_Your assignment_.
Look below for the line containing "parts_out[n], p.before().count(16, 16))"; from there, print each line exactly up to and including the line containing "act.wait_ge(s_fct, p.count(1, 1))", and stop.

§

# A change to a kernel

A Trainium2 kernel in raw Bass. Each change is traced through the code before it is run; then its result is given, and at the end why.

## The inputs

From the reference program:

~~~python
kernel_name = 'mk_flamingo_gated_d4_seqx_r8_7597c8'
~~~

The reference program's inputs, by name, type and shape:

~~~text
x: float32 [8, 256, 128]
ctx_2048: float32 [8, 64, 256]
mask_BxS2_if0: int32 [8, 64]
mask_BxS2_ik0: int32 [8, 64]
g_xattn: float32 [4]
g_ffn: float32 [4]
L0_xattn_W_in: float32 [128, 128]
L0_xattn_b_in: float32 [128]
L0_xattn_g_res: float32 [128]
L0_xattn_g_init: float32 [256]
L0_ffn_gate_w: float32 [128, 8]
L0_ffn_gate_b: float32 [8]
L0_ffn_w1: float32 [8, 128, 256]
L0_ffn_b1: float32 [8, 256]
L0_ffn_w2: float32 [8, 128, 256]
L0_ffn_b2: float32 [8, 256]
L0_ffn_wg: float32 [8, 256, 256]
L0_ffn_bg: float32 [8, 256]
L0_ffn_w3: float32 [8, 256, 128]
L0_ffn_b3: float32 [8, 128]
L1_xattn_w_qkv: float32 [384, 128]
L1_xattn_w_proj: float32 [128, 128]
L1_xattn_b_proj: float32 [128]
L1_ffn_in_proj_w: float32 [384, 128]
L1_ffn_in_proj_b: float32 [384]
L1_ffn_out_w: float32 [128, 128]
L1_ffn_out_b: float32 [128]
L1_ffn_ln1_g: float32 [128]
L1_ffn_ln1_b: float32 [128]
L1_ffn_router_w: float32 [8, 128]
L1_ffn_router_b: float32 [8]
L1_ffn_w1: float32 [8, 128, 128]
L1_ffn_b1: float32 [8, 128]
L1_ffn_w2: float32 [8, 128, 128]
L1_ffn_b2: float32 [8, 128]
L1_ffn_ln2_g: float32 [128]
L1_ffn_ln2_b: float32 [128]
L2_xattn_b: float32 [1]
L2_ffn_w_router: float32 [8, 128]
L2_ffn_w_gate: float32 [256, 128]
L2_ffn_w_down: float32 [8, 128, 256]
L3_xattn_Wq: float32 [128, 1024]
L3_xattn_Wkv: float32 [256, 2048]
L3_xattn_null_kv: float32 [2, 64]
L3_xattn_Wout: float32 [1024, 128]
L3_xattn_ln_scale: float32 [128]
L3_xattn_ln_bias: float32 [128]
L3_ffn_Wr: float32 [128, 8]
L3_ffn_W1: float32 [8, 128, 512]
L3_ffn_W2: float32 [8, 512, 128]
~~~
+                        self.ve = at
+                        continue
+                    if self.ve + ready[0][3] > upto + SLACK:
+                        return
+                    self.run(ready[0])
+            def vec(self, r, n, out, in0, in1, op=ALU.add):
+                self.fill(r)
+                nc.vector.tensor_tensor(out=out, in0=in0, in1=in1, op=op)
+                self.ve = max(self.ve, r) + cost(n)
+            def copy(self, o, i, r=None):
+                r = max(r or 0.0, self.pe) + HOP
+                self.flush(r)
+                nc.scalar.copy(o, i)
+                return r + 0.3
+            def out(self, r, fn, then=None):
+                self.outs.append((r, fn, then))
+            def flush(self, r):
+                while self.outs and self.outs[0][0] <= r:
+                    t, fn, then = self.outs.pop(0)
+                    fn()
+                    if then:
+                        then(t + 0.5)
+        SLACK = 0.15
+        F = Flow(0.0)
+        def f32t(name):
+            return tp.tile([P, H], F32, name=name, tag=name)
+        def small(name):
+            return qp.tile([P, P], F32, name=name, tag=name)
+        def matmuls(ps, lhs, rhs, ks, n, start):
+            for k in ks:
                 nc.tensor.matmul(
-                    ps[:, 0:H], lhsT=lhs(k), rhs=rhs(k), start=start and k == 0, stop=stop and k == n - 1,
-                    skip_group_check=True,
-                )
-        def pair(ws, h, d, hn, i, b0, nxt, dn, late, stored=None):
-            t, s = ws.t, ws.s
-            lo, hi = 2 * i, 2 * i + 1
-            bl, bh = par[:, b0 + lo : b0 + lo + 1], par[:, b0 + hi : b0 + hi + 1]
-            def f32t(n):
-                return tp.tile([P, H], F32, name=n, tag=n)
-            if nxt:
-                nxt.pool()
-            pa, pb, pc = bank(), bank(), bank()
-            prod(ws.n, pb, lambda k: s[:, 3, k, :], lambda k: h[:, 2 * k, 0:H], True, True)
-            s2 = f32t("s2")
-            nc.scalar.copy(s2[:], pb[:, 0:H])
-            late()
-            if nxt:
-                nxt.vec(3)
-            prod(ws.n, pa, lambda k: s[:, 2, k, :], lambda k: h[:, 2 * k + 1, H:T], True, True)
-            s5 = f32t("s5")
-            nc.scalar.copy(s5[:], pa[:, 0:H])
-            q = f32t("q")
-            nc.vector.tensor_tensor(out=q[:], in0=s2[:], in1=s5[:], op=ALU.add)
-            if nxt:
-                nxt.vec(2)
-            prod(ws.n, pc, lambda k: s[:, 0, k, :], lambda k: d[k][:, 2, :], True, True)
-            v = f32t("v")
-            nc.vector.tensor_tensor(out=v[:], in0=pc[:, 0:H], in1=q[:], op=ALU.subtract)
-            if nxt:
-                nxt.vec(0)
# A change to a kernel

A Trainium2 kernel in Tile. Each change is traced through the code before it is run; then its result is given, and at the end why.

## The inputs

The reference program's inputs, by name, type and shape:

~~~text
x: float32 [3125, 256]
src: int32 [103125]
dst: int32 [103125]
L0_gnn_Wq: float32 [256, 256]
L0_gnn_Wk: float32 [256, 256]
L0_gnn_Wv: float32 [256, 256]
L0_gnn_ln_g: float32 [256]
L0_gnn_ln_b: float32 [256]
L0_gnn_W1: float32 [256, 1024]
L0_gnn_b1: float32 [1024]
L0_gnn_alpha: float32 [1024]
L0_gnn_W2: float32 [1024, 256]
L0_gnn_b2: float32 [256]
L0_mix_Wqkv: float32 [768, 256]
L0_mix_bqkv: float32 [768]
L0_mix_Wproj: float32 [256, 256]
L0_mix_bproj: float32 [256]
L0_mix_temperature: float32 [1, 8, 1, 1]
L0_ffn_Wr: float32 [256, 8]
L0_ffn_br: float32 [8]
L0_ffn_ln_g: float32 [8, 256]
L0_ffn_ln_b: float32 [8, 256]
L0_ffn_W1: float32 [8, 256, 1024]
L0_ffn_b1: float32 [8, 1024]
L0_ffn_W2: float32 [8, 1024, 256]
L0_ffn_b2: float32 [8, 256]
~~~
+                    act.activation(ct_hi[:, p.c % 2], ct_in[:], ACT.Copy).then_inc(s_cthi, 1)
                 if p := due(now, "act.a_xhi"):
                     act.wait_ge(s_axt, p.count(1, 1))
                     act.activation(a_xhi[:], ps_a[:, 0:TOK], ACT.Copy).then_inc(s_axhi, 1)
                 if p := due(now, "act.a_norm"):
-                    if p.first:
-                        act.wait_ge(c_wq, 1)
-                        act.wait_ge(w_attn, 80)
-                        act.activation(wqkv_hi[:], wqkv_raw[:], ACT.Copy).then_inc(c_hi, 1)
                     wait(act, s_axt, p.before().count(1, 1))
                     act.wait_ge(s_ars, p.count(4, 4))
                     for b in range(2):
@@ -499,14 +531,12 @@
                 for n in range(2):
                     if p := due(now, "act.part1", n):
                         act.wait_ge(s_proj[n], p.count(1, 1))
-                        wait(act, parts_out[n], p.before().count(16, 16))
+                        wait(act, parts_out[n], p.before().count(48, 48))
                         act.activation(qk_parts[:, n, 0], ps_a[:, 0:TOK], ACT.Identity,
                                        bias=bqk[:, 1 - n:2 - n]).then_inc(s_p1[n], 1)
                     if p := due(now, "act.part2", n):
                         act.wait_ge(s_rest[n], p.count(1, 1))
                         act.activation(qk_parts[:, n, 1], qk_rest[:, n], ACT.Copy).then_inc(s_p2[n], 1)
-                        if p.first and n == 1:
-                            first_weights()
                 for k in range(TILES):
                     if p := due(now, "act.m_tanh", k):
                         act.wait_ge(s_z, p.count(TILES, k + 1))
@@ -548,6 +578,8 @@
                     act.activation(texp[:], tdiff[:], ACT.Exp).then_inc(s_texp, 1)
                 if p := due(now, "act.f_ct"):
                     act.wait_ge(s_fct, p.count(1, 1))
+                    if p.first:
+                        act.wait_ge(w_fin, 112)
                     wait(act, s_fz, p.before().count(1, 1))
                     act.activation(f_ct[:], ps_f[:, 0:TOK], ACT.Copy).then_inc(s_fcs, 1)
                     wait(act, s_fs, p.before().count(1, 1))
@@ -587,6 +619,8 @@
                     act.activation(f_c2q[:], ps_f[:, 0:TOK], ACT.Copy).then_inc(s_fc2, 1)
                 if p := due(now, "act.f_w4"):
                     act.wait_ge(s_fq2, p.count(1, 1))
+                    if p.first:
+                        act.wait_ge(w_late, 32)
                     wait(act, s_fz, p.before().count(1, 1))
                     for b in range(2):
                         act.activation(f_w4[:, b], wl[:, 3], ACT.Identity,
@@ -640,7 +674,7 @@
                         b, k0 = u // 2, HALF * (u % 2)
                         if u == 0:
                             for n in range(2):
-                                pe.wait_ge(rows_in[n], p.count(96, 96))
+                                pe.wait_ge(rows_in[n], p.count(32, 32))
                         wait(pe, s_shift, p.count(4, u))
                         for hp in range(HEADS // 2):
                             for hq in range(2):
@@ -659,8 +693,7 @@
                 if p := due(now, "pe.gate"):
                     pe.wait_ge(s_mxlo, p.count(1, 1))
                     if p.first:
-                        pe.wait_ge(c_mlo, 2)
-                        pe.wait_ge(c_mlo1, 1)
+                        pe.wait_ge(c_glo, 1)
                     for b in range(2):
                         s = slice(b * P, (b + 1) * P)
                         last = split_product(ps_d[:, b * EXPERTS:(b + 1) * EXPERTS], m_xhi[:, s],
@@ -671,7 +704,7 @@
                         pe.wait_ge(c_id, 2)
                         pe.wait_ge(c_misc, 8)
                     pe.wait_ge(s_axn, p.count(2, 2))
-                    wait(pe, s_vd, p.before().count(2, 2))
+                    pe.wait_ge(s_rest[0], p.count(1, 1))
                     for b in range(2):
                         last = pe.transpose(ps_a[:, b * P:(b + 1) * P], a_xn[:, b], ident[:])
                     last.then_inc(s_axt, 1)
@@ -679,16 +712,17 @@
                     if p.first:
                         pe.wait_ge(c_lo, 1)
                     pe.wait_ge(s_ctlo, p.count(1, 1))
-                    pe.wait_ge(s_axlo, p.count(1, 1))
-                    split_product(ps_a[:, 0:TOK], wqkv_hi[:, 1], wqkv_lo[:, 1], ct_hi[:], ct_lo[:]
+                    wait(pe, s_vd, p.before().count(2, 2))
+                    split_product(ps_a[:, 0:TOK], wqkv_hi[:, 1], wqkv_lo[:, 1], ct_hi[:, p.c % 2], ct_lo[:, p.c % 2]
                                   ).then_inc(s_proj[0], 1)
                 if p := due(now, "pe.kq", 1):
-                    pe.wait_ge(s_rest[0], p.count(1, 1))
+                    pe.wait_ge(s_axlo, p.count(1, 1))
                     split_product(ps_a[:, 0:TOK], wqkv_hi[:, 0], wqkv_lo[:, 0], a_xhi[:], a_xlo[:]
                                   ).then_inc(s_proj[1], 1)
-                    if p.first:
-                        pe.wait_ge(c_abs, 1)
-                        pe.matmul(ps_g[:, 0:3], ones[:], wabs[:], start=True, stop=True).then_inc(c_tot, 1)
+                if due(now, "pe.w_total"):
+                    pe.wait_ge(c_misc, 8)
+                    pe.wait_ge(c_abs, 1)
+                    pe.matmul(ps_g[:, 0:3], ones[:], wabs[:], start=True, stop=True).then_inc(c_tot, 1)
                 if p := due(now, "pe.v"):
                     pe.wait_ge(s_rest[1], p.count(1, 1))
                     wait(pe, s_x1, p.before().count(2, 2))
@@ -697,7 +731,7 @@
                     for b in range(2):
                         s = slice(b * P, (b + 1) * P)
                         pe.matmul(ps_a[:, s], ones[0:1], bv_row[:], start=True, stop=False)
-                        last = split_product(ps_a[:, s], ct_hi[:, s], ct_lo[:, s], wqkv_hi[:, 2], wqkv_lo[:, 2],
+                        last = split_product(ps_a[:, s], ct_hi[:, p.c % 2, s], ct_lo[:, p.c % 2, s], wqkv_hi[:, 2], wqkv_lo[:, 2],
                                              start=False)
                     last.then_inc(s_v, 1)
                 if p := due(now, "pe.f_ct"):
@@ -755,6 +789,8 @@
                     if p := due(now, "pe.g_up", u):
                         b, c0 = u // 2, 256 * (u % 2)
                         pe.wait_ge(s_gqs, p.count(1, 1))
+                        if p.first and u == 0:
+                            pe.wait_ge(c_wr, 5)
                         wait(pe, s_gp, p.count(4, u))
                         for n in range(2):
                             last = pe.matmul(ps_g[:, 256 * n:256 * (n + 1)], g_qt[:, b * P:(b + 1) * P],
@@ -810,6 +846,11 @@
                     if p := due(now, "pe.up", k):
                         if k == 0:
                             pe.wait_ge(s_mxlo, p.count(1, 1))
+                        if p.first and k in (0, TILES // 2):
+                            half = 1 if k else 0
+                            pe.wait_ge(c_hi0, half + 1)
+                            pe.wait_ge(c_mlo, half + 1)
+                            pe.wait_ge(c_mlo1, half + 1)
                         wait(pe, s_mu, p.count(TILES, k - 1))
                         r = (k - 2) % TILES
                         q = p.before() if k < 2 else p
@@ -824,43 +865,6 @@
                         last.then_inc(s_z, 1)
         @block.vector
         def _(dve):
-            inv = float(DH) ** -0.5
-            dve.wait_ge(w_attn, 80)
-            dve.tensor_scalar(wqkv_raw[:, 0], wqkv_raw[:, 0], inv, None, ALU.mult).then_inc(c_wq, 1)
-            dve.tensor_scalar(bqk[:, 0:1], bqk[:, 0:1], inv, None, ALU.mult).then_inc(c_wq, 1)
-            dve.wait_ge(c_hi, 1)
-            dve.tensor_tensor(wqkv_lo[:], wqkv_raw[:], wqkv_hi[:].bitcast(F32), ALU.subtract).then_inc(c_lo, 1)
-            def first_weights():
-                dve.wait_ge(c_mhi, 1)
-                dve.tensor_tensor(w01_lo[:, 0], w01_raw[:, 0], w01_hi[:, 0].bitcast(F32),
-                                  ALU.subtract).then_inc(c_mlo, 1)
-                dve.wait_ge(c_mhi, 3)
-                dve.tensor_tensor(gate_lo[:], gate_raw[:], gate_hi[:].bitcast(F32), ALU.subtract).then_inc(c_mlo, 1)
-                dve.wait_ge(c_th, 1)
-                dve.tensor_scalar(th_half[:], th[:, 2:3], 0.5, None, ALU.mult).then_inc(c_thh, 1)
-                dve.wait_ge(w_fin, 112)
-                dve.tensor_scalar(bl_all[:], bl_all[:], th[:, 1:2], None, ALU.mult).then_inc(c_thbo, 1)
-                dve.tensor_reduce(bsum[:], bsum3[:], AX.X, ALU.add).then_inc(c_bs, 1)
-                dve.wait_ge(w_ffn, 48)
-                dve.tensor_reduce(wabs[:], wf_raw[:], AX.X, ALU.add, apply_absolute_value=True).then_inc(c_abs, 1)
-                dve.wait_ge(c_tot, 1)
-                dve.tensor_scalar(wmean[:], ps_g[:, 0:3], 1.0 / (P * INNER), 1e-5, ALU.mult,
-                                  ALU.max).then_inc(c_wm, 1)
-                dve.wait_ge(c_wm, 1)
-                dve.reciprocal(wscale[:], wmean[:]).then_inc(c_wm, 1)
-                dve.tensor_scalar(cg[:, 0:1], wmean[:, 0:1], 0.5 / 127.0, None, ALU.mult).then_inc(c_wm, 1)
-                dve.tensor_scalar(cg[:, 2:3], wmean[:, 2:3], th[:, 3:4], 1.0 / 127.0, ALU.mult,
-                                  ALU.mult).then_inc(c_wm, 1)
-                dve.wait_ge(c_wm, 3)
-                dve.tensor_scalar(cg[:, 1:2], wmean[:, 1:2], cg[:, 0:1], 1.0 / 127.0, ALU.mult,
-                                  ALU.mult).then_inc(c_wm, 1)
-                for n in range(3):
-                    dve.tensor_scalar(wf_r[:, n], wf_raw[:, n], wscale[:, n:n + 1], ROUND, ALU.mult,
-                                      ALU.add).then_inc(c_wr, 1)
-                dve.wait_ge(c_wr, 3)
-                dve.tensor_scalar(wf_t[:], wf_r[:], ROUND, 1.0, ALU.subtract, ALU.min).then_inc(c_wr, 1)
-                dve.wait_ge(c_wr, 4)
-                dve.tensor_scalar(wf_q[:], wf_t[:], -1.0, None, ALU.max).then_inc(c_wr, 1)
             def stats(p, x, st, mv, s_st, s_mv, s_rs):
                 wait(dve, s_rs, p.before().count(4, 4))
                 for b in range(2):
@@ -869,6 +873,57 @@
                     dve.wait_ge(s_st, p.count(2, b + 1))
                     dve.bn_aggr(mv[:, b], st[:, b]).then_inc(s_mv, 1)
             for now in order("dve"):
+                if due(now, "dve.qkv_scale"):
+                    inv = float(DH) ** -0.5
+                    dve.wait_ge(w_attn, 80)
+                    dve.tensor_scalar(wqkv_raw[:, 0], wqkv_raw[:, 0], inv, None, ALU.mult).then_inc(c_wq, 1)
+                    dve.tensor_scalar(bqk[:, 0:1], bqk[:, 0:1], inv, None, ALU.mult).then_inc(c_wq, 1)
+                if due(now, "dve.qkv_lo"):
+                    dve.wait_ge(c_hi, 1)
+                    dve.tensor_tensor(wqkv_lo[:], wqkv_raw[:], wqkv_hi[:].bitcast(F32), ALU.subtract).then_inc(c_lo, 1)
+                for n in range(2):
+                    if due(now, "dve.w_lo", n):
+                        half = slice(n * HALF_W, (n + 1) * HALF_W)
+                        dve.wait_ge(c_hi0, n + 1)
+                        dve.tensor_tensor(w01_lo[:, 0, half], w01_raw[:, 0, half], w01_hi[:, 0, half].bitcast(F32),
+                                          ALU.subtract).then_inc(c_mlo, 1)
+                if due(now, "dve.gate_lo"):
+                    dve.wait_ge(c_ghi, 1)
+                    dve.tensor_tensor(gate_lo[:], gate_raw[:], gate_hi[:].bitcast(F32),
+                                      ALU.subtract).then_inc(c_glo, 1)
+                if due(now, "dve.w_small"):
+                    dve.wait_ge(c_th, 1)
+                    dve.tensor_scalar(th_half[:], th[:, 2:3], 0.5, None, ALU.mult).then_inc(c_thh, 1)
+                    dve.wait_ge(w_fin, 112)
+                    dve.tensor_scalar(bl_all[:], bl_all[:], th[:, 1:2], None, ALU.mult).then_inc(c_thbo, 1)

§

_Solution to this task_.
-                        wait(act, parts_out[n], p.before().count(16, 16))
+                        wait(act, parts_out[n], p.before().count(48, 48))
                         act.activation(qk_parts[:, n, 0], ps_a[:, 0:TOK], ACT.Identity,
                                        bias=bqk[:, 1 - n:2 - n]).then_inc(s_p1[n], 1)
                     if p := due(now, "act.part2", n):
                         act.wait_ge(s_rest[n], p.count(1, 1))
                         act.activation(qk_parts[:, n, 1], qk_rest[:, n], ACT.Copy).then_inc(s_p2[n], 1)
-                        if p.first and n == 1:
-                            first_weights()
                 for k in range(TILES):
                     if p := due(now, "act.m_tanh", k):
                         act.wait_ge(s_z, p.count(TILES, k + 1))
@@ -548,6 +578,8 @@
                     act.activation(texp[:], tdiff[:], ACT.Exp).then_inc(s_texp, 1)
                 if p := due(now, "act.f_ct"):
                     act.wait_ge(s_fct, p.count(1, 1))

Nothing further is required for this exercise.